Of the 121 households 22.3% had children under the age of 18 living with them, 48.8% were married couples living together, 6.6% had a female householder with no husband present, 3.3% had a male householder with no wife present, and 41.3% were non-families. 38.8% of households were one person and 22.3% were one person aged 65 or older. The average household size was 2.00 and the average family size was 2.63.

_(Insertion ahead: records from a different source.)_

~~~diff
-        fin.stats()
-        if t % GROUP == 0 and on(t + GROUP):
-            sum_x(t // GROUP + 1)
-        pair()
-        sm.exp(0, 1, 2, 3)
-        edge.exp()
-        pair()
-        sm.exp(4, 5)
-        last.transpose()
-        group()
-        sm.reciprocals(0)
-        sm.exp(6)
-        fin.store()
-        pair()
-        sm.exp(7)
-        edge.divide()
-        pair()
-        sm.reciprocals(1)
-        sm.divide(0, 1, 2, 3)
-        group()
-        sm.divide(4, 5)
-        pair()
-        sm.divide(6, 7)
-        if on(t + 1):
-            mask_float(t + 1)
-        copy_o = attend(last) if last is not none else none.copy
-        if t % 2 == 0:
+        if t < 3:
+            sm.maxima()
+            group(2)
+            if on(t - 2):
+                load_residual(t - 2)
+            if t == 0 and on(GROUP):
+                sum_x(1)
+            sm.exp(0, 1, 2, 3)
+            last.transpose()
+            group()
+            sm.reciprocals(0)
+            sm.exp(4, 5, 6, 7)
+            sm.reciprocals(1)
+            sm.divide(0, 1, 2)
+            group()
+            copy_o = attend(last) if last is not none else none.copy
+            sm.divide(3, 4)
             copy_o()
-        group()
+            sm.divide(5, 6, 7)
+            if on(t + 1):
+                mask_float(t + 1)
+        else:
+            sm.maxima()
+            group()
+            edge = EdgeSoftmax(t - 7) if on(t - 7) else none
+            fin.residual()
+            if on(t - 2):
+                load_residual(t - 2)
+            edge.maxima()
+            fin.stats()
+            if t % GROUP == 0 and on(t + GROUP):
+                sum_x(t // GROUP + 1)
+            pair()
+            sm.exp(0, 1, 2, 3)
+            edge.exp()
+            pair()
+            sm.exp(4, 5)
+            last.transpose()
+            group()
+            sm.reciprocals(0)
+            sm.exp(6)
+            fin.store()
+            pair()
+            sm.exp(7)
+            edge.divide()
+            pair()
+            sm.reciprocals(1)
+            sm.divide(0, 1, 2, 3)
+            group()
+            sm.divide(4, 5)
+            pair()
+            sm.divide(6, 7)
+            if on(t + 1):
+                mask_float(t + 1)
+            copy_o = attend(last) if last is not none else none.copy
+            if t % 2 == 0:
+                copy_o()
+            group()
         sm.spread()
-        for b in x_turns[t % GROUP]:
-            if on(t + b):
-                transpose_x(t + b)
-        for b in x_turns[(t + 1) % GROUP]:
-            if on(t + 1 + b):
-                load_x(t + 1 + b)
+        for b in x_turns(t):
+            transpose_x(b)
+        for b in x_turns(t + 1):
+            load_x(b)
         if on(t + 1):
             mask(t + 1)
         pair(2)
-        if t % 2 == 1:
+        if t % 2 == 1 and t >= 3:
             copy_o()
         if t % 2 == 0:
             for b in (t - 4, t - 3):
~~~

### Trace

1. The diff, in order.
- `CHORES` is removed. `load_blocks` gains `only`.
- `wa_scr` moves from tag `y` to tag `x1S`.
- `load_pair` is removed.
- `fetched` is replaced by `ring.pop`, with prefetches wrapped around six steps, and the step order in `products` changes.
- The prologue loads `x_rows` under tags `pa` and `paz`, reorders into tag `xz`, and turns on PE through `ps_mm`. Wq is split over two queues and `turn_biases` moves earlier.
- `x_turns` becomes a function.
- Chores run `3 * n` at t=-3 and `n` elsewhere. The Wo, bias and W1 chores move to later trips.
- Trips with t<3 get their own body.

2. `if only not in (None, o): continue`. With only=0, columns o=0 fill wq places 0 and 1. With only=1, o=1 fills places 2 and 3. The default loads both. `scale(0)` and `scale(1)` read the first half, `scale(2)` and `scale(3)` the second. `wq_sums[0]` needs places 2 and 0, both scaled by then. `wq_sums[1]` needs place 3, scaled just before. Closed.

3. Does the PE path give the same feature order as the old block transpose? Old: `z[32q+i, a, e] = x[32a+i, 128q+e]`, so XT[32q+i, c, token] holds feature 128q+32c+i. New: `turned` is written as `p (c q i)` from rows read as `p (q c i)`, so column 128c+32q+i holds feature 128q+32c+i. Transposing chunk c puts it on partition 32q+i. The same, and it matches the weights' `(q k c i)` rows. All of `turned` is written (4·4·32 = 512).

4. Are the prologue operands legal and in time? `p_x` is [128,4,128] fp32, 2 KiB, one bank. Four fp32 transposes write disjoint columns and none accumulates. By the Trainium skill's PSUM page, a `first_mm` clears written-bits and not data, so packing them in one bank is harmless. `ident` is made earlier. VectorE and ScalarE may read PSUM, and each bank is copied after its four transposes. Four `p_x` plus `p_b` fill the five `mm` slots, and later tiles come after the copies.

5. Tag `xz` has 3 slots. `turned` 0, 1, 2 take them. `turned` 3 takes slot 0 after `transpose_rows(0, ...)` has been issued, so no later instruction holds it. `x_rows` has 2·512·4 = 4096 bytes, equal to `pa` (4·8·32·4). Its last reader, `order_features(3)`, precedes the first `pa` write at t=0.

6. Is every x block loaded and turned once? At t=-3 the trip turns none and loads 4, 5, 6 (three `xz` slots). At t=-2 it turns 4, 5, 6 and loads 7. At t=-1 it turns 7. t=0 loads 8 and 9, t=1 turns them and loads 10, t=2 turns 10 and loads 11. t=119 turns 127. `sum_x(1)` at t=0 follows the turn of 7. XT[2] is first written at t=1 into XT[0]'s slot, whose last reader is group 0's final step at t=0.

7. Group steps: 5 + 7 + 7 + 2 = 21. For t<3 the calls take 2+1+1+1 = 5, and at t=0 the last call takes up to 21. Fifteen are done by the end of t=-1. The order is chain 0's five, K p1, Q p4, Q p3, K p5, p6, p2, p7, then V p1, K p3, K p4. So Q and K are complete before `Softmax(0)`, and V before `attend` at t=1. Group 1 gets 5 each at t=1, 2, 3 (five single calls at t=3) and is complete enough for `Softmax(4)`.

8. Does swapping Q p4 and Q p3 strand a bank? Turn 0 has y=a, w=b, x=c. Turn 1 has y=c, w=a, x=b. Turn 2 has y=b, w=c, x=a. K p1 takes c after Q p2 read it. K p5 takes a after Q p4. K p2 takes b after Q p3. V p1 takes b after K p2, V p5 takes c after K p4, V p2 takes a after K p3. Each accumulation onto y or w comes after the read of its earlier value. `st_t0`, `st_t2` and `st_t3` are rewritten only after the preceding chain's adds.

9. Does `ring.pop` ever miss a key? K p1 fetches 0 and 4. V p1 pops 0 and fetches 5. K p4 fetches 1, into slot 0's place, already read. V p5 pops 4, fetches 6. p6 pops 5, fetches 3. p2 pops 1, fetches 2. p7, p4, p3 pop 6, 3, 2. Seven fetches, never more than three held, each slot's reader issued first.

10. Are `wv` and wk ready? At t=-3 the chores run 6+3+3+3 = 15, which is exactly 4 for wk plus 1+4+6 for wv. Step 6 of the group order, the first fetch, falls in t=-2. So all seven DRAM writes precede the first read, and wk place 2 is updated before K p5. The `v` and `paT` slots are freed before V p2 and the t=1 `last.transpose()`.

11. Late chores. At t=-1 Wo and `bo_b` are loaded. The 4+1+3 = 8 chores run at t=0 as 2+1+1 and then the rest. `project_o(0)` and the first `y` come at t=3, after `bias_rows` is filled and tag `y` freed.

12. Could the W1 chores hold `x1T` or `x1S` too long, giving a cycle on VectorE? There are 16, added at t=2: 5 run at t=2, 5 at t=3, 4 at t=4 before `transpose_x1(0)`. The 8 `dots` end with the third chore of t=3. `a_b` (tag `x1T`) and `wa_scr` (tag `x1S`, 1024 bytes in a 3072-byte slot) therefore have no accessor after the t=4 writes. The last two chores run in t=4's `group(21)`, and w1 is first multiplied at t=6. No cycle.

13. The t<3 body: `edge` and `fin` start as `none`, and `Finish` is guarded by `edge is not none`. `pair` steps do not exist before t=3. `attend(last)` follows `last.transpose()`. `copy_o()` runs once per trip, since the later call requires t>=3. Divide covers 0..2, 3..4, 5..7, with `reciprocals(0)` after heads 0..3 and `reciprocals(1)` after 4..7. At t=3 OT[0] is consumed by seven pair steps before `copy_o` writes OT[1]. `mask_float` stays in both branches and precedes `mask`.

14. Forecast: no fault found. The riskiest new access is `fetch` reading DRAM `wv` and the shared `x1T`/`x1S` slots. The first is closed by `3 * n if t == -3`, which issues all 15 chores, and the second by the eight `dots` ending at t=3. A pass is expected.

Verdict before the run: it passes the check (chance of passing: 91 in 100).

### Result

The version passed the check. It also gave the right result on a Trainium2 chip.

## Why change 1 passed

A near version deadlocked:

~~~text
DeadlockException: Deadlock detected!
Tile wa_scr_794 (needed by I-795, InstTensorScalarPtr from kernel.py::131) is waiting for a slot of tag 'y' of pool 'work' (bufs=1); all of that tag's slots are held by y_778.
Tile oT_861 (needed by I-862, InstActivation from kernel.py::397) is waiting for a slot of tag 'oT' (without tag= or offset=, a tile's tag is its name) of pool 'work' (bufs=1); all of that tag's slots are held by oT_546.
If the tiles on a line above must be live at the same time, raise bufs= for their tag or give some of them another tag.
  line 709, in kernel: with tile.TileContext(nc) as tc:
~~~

The median age in the village was 50.2 years. 21.9% of residents were under the age of 18; 0.7% were between the ages of 18 and 24; 21% were from 25 to 44; 26.5% were from 45 to 64; and 29.8% were 65 or older. The gender makeup of the village was 43.8% male and 56.2% female.

===2000 census===
At the 2000 census, there were 244 people, 122 households, and 67 families in the village. The population density was 1,000.6 PD/sqmi. There were 157 housing units at an average density of 643.8 /sqmi. The racial makeup of the village was 100.00% White. Hispanic or Latino of any race were 1.64% of the population.

There were 122 households, of which 18.0% had children under the age of 18 living with them, 49.2% were married couples living together, 6.6% had a female householder with no husband present, and 44.3% were non-families. 42.6% of households were one person and 27.9% were one person aged 65 or older. The average household size was 2.00 and the average family size was 2.75.

The age distribution was 20.9% under the age of 18, 4.1% from 18 to 24, 18.4% from 25 to 44, 22.5% from 45 to 64, and 34.0% 65 or older. The median age was 52 years. For every 100 females, there were 84.8 males. For every 100 females age 18 and over, there were 80.4 males.

The median household income was $19,479, and the median family income was $26,389. Males had a median income of $16,406 versus $19,063 for females. The per capita income for the village was $11,851. About 26.3% of families and 32.8% of the population were below the poverty line, including 62.0% of those under the age of eighteen and 19.5% of those sixty five or over.